**Exercise:**
Would you please output the lines of the data below from the one containing "From the reference" to the end, exactly and with nothing added?

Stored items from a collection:
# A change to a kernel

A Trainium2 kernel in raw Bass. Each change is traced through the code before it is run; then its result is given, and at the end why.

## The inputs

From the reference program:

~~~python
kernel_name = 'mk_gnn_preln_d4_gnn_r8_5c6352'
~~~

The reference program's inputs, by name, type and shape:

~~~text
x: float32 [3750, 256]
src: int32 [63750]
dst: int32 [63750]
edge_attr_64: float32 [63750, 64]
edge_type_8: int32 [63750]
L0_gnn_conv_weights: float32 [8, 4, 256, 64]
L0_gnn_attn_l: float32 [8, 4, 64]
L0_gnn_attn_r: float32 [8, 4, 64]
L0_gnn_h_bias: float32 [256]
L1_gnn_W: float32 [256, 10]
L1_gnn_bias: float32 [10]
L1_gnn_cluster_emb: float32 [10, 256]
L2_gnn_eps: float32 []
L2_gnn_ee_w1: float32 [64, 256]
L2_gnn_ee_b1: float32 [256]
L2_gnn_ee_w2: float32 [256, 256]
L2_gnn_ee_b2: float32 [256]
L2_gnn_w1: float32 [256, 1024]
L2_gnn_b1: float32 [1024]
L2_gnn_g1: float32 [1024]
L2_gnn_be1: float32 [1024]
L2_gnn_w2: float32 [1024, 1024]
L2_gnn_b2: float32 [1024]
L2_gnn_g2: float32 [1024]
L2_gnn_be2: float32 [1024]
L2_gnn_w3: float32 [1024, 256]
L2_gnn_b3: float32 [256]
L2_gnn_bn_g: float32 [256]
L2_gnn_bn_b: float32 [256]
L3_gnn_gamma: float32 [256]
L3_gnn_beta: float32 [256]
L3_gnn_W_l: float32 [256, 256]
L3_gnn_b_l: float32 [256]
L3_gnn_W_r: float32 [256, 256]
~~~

**Output below:**
From the reference program:

~~~python
kernel_name = 'mk_gnn_preln_d4_gnn_r8_5c6352'
~~~

The reference program's inputs, by name, type and shape:

~~~text
x: float32 [3750, 256]
src: int32 [63750]
dst: int32 [63750]
edge_attr_64: float32 [63750, 64]
edge_type_8: int32 [63750]
L0_gnn_conv_weights: float32 [8, 4, 256, 64]
L0_gnn_attn_l: float32 [8, 4, 64]
L0_gnn_attn_r: float32 [8, 4, 64]
L0_gnn_h_bias: float32 [256]
L1_gnn_W: float32 [256, 10]
L1_gnn_bias: float32 [10]
L1_gnn_cluster_emb: float32 [10, 256]
L2_gnn_eps: float32 []
L2_gnn_ee_w1: float32 [64, 256]
L2_gnn_ee_b1: float32 [256]
L2_gnn_ee_w2: float32 [256, 256]
L2_gnn_ee_b2: float32 [256]
L2_gnn_w1: float32 [256, 1024]
L2_gnn_b1: float32 [1024]
L2_gnn_g1: float32 [1024]
L2_gnn_be1: float32 [1024]
L2_gnn_w2: float32 [1024, 1024]
L2_gnn_b2: float32 [1024]
L2_gnn_g2: float32 [1024]
L2_gnn_be2: float32 [1024]
L2_gnn_w3: float32 [1024, 256]
L2_gnn_b3: float32 [256]
L2_gnn_bn_g: float32 [256]
L2_gnn_bn_b: float32 [256]
L3_gnn_gamma: float32 [256]
L3_gnn_beta: float32 [256]
L3_gnn_W_l: float32 [256, 256]
L3_gnn_b_l: float32 [256]
L3_gnn_W_r: float32 [256, 256]
~~~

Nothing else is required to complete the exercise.